Aim of the task:
Lines before the one containing "- The clock" are left out; output the rest of the data exactly, through the final line.

* * * * * * * * *

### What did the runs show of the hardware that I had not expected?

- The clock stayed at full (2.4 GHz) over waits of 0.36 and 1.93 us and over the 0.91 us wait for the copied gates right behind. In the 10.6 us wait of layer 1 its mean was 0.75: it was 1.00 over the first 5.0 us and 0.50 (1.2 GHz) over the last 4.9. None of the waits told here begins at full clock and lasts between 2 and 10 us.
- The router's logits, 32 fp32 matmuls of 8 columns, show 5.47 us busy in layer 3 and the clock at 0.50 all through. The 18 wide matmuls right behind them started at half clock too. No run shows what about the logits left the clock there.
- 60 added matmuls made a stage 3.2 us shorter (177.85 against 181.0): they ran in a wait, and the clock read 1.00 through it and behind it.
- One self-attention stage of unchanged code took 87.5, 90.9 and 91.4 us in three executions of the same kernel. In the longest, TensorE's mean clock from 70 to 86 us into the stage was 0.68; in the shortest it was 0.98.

* * * * * * * * *

Task response:
- The clock stayed at full (2.4 GHz) over waits of 0.36 and 1.93 us and over the 0.91 us wait for the copied gates right behind. In the 10.6 us wait of layer 1 its mean was 0.75: it was 1.00 over the first 5.0 us and 0.50 (1.2 GHz) over the last 4.9. None of the waits told here begins at full clock and lasts between 2 and 10 us.
- The router's logits, 32 fp32 matmuls of 8 columns, show 5.47 us busy in layer 3 and the clock at 0.50 all through. The 18 wide matmuls right behind them started at half clock too. No run shows what about the logits left the clock there.
- 60 added matmuls made a stage 3.2 us shorter (177.85 against 181.0): they ran in a wait, and the clock read 1.00 through it and behind it.
- One self-attention stage of unchanged code took 87.5, 90.9 and 91.4 us in three executions of the same kernel. In the longest, TensorE's mean clock from 70 to 86 us into the stage was 0.68; in the shortest it was 0.98.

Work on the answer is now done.